Warning: SIGSEGV handler expected:libjvm.so+0x918480  found:libOclCpuBackEnd.so+0x32b940
Signal Handlers:
SIGSEGV: [libOclCpuBackEnd.so+0x32b940], sa_mask[0]=00000000000000000000000000000000, sa_flags=SA_RESETHAND|SA_NODEFER
SIGBUS: [libOclCpuBackEnd.so+0x32b940], sa_mask[0]=00000000000000000000000000000000, sa_flags=SA_RESETHAND|SA_NODEFER
SIGFPE: [libOclCpuBackEnd.so+0x32b940], sa_mask[0]=00000000000000000000000000000000, sa_flags=SA_RESETHAND|SA_NODEFER
SIGPIPE: [libOclCpuBackEnd.so+0x32b940], sa_mask[0]=00000000000000000000000000000000, sa_flags=SA_RESETHAND|SA_NODEFER
SIGXFSZ: [libOclCpuBackEnd.so+0x32b940], sa_mask[0]=00000000000000000000000000000000, sa_flags=SA_RESETHAND|SA_NODEFER
SIGILL: [libOclCpuBackEnd.so+0x32b940], sa_mask[0]=00000000000000000000000000000000, sa_flags=SA_RESETHAND|SA_NODEFER
SIGUSR1: [libOclCpuBackEnd.so+0x32b940], sa_mask[0]=00000000000000000000000000000000, sa_flags=SA_RESETHAND|SA_NODEFER
SIGUSR2: [libOclCpuBackEnd.so+0x32b940], sa_mask[0]=00000000000000000000000000000000, sa_flags=SA_RESETHAND|SA_NODEFER
SIGHUP: [libOclCpuBackEnd.so+0x32b940], sa_mask[0]=00000000000000000000000000000000, sa_flags=SA_RESETHAND|SA_NODEFER
SIGINT: [libOclCpuBackEnd.so+0x32b940], sa_mask[0]=00000000000000000000000000000000, sa_flags=SA_RESETHAND|SA_NODEFER
SIGTERM: [libOclCpuBackEnd.so+0x32b940], sa_mask[0]=00000000000000000000000000000000, sa_flags=SA_RESETHAND|SA_NODEFER
SIGQUIT: [libOclCpuBackEnd.so+0x32b940], sa_mask[0]=00000000000000000000000000000000, sa_flags=SA_RESETHAND|SA_NODEFER

This can be fixed by preloading a specific java library that does the channeling (ligjsig.so) like this : export LD_PRELOAD=<libjvm.so dir>/libjsig.so (See this link for more info : https://docs.oracle.com/javase/8/docs/technotes/guides/vm/signal-chaining.html)

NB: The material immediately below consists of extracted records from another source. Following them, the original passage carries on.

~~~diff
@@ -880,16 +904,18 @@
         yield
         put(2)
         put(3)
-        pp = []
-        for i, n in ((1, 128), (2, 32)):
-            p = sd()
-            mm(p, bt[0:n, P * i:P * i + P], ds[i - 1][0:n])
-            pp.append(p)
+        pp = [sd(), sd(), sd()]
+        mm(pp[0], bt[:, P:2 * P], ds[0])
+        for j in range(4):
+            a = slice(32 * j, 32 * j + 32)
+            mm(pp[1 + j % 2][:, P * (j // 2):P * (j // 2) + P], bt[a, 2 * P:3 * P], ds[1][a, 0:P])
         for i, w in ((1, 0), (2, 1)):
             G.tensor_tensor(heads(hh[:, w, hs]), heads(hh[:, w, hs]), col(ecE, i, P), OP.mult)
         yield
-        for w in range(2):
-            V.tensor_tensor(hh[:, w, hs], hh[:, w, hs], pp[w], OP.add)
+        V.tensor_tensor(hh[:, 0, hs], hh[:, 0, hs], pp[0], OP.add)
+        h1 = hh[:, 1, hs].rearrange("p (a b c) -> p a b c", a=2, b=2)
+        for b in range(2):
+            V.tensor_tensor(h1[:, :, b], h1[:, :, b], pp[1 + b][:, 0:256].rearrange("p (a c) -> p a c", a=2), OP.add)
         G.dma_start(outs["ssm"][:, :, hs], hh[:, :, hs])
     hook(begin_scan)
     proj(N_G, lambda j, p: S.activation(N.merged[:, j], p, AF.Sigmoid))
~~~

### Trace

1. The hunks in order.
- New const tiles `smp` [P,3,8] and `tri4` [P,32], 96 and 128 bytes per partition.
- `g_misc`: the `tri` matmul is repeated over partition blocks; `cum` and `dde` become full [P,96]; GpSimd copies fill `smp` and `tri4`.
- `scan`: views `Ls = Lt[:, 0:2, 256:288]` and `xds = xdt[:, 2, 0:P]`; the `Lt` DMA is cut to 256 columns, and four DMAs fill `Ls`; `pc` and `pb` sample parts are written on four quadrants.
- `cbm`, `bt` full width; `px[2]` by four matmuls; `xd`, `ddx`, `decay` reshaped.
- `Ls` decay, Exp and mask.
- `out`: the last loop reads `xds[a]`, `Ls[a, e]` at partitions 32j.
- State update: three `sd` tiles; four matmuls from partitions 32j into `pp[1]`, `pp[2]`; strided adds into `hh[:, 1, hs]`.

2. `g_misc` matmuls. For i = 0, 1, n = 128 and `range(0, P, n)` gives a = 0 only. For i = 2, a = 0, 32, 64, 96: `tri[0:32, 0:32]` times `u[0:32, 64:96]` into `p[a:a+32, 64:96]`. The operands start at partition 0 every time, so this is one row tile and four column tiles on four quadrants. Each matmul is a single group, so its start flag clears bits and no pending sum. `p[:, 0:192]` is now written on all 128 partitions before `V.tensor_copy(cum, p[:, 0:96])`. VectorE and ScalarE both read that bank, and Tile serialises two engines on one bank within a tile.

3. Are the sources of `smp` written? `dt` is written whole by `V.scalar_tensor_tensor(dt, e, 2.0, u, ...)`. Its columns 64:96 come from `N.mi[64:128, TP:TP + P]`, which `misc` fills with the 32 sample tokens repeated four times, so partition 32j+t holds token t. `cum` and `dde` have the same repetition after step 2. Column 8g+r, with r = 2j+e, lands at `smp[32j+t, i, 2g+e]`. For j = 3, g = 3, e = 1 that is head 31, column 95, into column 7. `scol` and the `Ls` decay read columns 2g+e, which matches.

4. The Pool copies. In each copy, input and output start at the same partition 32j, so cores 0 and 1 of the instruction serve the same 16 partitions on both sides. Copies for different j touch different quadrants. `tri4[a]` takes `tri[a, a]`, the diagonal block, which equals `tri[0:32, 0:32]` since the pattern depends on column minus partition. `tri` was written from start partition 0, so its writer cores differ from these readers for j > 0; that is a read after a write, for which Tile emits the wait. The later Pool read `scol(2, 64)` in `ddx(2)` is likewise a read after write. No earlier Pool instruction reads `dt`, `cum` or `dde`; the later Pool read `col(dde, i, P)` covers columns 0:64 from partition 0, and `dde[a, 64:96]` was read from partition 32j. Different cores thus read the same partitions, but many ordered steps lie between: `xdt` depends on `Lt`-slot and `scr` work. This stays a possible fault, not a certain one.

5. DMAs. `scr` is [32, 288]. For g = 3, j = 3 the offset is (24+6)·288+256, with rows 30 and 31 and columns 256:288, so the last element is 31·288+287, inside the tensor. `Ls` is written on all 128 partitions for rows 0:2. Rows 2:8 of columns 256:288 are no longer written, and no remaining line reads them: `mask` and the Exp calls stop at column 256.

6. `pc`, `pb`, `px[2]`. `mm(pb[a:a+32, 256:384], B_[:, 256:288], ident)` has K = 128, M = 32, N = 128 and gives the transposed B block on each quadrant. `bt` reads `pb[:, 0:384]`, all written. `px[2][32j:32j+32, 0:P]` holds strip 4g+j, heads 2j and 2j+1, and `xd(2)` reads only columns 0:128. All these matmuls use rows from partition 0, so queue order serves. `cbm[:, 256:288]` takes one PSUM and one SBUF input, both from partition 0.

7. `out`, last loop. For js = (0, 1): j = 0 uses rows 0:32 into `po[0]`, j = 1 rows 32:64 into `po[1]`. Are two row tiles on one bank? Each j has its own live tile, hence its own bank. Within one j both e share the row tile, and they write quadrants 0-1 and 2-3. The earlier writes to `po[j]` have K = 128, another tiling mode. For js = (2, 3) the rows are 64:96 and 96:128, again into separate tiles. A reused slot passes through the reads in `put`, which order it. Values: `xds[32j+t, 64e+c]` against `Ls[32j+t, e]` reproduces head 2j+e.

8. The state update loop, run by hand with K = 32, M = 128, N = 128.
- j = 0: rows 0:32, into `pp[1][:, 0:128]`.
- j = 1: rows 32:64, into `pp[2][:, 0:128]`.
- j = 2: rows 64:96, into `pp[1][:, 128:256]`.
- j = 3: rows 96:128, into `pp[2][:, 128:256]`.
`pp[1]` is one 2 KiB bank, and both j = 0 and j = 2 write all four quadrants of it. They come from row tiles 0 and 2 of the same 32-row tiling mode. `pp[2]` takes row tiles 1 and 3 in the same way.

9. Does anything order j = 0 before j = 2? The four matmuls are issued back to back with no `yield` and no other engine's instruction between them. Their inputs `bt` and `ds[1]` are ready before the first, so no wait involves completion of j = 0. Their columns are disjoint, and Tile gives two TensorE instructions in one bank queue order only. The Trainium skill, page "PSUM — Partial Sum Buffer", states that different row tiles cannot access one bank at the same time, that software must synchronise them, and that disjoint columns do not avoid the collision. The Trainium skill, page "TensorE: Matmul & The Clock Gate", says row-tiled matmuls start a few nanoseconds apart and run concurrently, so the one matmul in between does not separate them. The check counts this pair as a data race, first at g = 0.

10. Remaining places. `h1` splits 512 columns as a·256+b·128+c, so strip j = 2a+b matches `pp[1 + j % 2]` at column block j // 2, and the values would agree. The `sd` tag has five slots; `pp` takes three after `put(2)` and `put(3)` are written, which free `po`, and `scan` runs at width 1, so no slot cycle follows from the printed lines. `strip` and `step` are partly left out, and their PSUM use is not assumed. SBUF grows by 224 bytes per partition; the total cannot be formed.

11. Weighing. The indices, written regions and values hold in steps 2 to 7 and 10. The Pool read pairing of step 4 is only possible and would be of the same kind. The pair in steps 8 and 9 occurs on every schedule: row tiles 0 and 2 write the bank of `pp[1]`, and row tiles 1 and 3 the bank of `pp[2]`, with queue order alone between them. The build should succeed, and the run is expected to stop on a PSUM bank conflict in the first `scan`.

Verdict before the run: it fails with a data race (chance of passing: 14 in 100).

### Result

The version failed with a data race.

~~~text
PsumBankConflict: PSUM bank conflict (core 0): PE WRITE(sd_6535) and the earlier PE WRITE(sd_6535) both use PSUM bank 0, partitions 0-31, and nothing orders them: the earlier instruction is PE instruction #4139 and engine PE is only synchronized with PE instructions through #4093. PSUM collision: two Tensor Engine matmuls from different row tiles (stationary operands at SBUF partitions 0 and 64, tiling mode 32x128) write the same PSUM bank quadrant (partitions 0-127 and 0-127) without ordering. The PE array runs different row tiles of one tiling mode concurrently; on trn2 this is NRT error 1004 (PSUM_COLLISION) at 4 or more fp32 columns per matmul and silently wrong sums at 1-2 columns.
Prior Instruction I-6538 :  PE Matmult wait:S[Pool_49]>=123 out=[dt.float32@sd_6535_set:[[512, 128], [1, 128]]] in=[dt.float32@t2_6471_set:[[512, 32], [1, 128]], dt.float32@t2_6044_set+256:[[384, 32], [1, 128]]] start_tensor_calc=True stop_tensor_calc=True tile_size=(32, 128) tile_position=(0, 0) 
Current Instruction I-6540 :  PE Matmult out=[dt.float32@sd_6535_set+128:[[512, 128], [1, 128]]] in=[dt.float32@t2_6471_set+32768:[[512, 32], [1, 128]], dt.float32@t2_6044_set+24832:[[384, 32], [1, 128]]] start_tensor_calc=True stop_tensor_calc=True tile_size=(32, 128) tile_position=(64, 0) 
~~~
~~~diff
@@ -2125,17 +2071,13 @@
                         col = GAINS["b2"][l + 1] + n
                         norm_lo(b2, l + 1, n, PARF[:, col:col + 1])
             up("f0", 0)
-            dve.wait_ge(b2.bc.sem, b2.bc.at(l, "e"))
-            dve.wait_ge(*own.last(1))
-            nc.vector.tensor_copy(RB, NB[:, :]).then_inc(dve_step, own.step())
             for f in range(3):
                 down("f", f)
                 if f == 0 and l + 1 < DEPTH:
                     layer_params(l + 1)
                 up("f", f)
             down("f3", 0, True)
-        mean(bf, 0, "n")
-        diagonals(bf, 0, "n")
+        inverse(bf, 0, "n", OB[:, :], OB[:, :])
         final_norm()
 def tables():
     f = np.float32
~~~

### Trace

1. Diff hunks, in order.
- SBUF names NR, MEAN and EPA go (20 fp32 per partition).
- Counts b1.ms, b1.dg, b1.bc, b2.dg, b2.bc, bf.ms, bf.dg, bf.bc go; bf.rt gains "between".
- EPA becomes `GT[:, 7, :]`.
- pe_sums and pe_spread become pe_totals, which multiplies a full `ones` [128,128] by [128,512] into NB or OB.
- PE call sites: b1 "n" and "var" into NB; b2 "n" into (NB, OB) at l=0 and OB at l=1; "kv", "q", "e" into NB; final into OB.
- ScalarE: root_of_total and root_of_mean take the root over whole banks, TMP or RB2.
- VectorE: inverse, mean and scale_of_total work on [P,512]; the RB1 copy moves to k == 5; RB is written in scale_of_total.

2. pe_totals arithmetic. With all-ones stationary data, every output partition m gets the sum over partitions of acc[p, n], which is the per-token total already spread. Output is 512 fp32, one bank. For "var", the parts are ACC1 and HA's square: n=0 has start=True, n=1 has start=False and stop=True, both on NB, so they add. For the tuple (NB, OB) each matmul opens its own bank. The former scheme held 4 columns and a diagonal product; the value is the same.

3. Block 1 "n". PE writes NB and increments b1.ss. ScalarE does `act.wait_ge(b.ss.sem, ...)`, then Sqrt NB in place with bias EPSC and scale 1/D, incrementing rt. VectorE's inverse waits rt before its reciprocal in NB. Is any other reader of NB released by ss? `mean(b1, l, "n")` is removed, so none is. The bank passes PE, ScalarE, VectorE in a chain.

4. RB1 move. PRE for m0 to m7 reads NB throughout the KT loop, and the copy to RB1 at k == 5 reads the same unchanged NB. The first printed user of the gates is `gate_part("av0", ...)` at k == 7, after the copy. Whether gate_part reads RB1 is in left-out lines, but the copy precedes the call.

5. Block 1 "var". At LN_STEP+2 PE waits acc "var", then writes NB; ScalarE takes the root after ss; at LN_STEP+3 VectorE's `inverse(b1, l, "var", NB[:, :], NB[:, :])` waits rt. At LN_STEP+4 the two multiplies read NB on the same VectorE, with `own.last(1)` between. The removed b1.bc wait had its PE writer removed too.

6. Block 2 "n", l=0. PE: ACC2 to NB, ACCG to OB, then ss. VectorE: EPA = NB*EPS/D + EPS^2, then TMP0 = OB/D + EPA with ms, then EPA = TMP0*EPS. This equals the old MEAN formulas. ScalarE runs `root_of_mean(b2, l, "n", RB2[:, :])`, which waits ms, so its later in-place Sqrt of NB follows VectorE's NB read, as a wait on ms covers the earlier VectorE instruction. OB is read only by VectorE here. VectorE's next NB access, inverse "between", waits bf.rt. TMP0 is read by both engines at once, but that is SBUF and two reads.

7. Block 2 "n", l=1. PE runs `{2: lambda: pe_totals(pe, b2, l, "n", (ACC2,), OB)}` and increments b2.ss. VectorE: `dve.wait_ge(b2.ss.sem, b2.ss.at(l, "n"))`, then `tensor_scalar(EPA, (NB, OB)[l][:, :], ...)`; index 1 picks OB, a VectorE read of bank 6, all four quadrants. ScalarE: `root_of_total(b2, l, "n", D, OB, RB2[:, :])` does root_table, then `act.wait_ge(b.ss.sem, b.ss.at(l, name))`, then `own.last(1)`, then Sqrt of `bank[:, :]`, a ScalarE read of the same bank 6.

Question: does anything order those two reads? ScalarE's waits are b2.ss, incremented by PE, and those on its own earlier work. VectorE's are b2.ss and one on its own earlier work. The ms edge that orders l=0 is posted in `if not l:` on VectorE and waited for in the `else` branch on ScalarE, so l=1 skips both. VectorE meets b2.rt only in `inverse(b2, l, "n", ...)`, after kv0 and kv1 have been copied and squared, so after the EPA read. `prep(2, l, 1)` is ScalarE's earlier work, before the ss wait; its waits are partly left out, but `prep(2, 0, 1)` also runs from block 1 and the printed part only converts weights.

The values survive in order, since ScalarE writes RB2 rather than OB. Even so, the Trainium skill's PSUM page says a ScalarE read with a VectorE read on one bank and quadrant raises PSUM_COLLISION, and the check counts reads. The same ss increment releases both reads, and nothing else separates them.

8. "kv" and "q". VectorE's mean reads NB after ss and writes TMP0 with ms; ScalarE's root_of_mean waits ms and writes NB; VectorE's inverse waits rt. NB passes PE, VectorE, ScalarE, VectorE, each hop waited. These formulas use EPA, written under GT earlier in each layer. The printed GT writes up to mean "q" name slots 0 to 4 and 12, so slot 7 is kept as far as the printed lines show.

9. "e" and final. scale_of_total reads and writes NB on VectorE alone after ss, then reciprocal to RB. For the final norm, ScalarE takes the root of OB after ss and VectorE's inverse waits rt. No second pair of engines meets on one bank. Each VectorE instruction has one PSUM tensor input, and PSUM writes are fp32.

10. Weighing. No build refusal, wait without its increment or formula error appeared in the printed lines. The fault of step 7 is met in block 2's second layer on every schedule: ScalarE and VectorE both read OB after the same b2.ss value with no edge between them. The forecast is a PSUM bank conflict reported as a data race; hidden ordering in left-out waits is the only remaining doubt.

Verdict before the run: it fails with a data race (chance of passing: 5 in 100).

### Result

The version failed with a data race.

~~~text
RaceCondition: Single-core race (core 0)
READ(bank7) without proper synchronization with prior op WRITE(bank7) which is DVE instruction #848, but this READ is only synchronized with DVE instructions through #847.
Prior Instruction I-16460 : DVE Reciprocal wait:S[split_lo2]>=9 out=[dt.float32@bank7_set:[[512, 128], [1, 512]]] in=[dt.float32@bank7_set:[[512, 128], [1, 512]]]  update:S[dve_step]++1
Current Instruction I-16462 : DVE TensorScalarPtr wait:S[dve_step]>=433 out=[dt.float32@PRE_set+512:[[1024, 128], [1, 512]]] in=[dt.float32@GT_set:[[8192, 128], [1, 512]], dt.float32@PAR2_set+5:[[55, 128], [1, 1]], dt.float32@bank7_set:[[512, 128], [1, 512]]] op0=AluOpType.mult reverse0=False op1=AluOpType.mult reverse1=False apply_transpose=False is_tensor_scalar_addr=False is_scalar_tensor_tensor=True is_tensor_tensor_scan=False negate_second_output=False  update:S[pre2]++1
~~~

Not sure why this was not happening with the previous version we had (maybe the signal handling in the driver is something recent ?)

Bram

Robert_I_Intel · ‎06-21-2016

Hi Bram,

I will contact the development team to see if they have any comments on this. Thanks for investigating and reporting this issue!